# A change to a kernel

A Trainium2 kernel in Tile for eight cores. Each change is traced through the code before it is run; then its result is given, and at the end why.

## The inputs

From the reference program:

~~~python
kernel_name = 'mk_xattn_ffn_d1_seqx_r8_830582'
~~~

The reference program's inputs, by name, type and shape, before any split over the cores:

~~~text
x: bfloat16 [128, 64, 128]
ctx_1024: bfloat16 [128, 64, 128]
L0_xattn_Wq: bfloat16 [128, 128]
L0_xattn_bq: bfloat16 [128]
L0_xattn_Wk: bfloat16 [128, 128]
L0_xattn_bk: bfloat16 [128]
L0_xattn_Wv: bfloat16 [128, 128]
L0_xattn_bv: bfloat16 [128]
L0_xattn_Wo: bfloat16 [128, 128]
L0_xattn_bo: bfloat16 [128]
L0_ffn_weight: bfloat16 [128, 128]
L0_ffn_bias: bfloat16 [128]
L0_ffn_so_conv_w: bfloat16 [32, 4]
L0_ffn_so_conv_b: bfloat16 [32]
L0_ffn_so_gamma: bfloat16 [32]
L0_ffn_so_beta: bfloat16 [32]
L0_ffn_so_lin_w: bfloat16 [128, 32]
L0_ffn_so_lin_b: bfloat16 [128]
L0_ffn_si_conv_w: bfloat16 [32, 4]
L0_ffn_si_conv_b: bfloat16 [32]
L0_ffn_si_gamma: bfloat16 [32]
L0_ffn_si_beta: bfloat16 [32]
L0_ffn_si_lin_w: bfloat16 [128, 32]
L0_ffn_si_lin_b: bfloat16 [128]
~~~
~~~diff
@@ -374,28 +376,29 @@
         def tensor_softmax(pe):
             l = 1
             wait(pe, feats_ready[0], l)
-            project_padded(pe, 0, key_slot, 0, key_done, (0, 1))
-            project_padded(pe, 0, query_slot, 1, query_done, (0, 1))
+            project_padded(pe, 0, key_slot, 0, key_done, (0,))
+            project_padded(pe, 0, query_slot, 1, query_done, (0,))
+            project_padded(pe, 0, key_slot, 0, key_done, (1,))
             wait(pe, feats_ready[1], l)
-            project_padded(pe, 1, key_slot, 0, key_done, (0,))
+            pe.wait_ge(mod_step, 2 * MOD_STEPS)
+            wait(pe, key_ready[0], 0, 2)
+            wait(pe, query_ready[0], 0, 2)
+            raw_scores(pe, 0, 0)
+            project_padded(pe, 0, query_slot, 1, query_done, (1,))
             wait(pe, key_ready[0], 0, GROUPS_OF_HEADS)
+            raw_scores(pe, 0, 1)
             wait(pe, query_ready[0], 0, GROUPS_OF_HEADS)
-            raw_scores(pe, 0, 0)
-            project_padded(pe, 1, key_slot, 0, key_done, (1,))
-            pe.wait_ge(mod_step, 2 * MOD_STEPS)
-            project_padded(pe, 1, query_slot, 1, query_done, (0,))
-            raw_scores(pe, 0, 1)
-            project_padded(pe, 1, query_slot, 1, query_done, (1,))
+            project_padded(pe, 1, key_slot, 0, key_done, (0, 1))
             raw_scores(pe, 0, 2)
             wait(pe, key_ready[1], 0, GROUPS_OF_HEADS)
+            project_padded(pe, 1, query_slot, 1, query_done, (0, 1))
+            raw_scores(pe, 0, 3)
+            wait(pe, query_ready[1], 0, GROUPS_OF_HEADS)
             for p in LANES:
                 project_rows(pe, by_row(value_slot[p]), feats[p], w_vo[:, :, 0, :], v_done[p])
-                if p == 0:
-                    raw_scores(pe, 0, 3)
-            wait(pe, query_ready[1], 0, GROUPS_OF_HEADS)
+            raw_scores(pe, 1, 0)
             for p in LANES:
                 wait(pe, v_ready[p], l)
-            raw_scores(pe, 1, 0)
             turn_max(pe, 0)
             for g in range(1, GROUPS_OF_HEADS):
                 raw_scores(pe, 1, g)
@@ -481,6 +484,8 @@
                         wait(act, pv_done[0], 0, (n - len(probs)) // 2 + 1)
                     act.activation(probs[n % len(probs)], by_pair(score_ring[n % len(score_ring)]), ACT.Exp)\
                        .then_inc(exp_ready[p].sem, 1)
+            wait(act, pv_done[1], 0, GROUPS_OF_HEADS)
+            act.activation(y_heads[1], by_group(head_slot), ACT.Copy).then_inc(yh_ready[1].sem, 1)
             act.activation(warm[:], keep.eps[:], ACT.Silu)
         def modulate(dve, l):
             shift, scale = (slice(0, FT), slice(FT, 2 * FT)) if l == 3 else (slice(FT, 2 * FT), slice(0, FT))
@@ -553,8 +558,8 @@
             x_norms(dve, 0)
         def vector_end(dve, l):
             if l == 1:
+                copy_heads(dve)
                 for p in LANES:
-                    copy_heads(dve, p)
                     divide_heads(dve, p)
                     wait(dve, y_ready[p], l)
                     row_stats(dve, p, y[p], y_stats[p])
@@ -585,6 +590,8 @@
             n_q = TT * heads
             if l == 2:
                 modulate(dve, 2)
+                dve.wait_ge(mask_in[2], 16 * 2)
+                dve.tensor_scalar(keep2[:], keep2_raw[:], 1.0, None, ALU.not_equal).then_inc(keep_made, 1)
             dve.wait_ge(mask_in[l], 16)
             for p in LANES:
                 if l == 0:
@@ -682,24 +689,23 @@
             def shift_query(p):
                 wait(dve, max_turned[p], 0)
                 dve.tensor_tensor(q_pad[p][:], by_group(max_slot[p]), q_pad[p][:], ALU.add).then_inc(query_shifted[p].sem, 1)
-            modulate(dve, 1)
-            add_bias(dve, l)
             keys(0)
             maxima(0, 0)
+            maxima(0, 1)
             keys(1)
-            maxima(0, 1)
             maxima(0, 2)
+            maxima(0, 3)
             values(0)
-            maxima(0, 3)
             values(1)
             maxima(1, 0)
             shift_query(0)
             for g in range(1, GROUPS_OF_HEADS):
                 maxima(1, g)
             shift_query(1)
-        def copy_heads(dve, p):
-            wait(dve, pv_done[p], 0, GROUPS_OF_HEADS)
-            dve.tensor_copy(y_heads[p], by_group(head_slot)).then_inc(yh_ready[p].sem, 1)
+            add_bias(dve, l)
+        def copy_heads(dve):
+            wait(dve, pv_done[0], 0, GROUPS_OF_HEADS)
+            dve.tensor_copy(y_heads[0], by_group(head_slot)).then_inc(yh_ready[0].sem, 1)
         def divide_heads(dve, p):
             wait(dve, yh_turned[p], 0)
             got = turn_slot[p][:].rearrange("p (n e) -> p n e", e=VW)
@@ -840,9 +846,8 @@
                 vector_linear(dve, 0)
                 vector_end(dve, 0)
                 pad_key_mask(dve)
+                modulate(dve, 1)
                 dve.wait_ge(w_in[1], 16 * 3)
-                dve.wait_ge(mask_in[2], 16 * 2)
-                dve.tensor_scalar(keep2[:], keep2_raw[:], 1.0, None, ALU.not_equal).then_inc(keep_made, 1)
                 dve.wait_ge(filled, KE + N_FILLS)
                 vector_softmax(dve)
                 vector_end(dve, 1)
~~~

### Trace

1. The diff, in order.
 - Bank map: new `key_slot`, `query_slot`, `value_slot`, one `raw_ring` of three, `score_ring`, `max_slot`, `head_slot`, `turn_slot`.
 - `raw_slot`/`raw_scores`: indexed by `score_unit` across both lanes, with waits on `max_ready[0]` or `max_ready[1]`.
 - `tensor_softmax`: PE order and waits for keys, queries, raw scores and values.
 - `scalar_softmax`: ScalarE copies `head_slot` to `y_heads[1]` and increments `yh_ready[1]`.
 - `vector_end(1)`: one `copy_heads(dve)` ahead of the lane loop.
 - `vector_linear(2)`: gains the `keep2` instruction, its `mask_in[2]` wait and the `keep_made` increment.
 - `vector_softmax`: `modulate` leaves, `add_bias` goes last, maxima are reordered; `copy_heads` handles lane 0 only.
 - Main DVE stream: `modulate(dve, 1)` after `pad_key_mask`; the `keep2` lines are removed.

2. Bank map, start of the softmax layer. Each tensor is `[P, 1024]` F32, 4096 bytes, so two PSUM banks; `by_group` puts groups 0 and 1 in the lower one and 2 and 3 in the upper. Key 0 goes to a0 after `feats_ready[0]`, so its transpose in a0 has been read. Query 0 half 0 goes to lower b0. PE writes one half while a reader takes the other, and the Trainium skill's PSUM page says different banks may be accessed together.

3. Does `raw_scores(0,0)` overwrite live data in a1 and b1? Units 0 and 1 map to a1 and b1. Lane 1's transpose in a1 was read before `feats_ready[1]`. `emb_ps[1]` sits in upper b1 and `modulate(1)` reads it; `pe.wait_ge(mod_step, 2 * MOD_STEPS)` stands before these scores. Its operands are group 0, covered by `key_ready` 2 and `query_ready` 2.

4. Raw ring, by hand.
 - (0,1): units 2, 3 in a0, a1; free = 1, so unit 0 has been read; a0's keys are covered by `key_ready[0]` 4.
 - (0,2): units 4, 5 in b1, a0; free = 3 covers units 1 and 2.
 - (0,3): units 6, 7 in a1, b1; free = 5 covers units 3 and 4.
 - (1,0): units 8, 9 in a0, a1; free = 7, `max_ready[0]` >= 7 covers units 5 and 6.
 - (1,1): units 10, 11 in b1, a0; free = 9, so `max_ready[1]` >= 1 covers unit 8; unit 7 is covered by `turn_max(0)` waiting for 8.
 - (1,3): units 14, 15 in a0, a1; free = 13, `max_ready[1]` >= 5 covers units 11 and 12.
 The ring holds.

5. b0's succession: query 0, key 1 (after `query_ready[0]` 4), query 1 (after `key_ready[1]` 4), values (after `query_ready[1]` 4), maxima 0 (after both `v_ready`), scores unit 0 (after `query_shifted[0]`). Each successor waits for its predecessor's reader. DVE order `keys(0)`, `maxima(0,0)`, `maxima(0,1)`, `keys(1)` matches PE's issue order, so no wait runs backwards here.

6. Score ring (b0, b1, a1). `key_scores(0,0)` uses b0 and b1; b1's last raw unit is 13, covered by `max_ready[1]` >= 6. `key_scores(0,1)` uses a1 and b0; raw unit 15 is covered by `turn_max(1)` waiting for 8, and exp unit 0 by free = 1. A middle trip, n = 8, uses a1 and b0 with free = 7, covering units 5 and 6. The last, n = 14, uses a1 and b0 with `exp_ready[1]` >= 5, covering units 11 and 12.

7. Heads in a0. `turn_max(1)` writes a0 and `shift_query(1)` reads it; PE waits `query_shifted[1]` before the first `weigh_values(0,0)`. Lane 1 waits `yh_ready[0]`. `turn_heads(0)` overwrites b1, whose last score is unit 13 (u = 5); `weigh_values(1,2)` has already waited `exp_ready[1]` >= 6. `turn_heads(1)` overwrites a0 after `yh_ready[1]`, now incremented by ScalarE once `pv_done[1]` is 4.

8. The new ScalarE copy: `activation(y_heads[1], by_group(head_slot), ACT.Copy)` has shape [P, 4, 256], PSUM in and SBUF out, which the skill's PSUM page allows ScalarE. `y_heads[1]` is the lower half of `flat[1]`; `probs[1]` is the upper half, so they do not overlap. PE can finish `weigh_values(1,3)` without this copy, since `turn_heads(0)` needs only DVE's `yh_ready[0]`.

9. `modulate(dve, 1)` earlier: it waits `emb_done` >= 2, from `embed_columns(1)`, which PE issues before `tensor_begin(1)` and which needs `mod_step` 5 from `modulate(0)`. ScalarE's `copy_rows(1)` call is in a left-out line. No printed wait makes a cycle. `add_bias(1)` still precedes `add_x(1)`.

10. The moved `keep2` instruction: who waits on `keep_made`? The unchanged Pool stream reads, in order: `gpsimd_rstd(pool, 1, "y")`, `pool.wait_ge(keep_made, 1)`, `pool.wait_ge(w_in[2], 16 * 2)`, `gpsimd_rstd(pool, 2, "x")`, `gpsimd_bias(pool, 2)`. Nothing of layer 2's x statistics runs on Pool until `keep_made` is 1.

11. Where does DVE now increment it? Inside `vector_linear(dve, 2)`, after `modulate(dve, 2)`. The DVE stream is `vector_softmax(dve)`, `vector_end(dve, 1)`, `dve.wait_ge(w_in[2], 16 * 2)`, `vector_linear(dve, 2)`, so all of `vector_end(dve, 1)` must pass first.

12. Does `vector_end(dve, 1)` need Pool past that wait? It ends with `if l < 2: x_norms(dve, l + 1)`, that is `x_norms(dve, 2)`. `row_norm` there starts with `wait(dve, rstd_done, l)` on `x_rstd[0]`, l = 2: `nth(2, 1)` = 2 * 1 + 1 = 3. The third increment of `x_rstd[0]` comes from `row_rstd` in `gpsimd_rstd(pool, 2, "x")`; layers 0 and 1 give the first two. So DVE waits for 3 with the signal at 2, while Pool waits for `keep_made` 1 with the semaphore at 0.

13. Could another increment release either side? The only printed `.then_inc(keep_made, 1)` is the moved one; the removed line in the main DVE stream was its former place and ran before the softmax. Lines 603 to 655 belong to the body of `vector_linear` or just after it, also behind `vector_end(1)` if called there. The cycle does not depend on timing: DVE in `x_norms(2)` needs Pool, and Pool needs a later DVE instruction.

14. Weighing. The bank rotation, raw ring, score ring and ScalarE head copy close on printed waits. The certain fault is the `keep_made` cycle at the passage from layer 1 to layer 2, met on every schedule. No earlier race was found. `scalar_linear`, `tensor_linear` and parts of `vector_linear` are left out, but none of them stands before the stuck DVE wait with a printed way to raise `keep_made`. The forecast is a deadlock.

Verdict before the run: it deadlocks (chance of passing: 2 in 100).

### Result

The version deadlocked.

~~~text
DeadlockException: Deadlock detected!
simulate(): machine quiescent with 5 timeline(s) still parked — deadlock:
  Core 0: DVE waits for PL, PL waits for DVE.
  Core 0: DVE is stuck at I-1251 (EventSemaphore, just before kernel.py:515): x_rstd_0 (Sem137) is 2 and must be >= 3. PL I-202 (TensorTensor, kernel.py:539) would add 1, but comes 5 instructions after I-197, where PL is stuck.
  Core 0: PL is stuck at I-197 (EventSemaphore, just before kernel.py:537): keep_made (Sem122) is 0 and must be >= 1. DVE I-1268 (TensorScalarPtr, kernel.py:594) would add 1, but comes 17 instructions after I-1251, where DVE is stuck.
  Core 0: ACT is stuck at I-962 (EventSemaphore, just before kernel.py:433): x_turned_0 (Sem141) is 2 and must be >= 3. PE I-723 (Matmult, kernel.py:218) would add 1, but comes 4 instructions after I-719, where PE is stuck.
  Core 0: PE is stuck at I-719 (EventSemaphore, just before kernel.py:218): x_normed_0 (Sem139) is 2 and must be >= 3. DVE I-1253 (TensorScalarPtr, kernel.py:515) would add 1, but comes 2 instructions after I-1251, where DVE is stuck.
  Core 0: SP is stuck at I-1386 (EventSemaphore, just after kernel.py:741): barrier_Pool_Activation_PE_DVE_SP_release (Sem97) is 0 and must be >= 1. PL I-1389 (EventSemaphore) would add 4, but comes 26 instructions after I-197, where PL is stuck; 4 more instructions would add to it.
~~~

== == ==

Your answer must be every line from the entries that contains the string "there", copied as it stands.

12. Does `vector_end(dve, 1)` need Pool past that wait? It ends with `if l < 2: x_norms(dve, l + 1)`, that is `x_norms(dve, 2)`. `row_norm` there starts with `wait(dve, rstd_done, l)` on `x_rstd[0]`, l = 2: `nth(2, 1)` = 2 * 1 + 1 = 3. The third increment of `x_rstd[0]` comes from `row_rstd` in `gpsimd_rstd(pool, 2, "x")`; layers 0 and 1 give the first two. So DVE waits for 3 with the signal at 2, while Pool waits for `keep_made` 1 with the semaphore at 0.
13. Could another increment release either side? The only printed `.then_inc(keep_made, 1)` is the moved one; the removed line in the main DVE stream was its former place and ran before the softmax. Lines 603 to 655 belong to the body of `vector_linear` or just after it, also behind `vector_end(1)` if called there. The cycle does not depend on timing: DVE in `x_norms(2)` needs Pool, and Pool needs a later DVE instruction.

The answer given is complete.